Número 170 - Ano 4

São Paulo, quarta-feira, 5 de julho de 2006 

«Avista-se o grito das araras.» (João Guimarães Rosa) *
 


Solange Firmino



Caros amigos,


Nascida em 1972, a carioca Solange Firmino é uma poeta dos tempos da internet. Escreve desde a adolescência e participou, nos anos 90, de várias antologias poéticas. Mas não tem livro-solo. Seus poemas estão publicados em sites, blogs, fanzines e jornais literários. Formada em letras, Solange é professora do ensino médio.

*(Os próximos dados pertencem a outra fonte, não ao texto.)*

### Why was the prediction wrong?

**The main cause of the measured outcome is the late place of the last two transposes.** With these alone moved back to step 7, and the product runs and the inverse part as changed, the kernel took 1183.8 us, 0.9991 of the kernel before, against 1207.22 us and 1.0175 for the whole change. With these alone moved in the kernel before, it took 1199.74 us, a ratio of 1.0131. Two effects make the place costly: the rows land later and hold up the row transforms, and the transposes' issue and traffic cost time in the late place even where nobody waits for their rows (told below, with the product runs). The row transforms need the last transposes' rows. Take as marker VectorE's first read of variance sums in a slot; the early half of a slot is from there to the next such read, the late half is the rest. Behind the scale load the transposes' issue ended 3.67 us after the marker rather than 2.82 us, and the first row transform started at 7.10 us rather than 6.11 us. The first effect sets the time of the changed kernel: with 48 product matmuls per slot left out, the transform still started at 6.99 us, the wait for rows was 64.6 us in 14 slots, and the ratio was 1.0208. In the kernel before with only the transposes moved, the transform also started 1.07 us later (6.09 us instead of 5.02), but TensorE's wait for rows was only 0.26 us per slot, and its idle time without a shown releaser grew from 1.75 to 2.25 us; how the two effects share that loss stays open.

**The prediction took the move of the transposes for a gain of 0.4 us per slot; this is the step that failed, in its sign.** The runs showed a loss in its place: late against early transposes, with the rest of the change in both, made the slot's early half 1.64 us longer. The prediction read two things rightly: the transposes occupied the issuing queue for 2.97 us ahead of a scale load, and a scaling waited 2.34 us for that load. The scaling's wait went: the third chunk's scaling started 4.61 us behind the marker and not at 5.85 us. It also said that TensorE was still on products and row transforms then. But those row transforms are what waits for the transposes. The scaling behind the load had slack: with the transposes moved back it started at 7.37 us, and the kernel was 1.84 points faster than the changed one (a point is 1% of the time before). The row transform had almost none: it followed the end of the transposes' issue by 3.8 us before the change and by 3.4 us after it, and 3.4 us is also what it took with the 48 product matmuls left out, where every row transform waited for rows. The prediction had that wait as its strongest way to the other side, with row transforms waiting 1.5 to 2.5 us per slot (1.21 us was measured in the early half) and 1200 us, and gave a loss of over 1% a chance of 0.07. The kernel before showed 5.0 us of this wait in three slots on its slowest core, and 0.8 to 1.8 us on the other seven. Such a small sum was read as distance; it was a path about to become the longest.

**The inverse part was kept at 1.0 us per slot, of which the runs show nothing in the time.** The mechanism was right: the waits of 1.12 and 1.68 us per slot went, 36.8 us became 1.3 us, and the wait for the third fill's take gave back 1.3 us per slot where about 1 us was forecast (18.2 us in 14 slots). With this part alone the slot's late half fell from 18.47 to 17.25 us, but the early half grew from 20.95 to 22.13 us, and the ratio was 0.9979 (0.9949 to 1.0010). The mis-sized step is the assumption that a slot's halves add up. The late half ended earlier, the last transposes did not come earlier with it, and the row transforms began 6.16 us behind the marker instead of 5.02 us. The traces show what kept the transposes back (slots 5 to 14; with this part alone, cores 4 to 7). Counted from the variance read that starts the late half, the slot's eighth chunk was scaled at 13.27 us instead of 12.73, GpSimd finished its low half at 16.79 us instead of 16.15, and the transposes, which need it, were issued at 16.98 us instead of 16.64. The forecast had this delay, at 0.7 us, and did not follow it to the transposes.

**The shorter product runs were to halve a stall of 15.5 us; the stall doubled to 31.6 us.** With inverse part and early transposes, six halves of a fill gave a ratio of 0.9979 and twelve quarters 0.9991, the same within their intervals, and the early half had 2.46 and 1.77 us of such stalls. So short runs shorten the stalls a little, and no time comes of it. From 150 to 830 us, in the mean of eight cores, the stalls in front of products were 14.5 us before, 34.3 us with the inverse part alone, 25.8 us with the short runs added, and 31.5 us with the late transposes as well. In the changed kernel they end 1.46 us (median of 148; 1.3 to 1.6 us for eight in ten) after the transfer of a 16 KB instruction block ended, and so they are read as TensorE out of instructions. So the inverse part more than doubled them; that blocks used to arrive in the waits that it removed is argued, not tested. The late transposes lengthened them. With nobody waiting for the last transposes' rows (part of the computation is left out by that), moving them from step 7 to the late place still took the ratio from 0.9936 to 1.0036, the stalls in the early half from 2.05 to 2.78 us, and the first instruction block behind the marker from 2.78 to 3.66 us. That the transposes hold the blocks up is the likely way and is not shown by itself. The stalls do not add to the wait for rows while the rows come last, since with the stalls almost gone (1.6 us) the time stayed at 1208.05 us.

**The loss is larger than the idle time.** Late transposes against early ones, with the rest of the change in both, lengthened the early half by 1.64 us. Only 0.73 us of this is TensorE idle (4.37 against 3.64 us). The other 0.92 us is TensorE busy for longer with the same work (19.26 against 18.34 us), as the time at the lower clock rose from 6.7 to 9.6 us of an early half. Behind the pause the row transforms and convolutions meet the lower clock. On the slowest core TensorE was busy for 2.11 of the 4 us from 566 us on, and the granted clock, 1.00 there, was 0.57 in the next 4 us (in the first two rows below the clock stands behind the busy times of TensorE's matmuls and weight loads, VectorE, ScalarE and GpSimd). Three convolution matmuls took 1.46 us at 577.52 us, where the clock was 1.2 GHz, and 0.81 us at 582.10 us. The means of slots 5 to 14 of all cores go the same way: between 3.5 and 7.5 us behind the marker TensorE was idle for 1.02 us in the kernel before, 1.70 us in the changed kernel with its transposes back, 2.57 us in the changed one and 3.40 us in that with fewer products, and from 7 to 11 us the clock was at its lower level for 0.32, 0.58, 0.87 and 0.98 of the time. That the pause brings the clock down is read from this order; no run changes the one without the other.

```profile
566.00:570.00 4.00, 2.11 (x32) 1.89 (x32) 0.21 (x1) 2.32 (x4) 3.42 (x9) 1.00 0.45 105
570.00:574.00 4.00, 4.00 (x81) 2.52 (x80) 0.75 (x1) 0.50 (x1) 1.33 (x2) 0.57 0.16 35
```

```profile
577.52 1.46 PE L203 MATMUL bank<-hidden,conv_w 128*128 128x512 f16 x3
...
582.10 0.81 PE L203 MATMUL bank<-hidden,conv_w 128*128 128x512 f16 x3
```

Quem tem a oportunidade de ler alguns versos de Solange Firmino percebe, sem esforço, que ela alimenta uma verdadeira fascinação pela mitologia grega. Isso fica patente no poema "Esfinge", que abre a pequena antologia ao lado, assim como em "Geometria de Ícaro", "Fluxo I" e "Fluxo II". É justamente nesses textos em que a poema atinge seus vôos mais altos. Na pele da esfinge, ela provoca: "Descobre o segredo que habita / onde me esquivo, / onde a pergunta é só disfarce, / reverso".

Em "Fluxo", I e II, ela vai buscar inspiração em Heráclito de Éfeso e seu rio em perpétuo movimento. Já em "Estátua de Mineiro no Rio", a poeta brinca com referências à obra de Drummond para compor um texto motivado pela estátua do poeta itabirano na praia de Copacabana.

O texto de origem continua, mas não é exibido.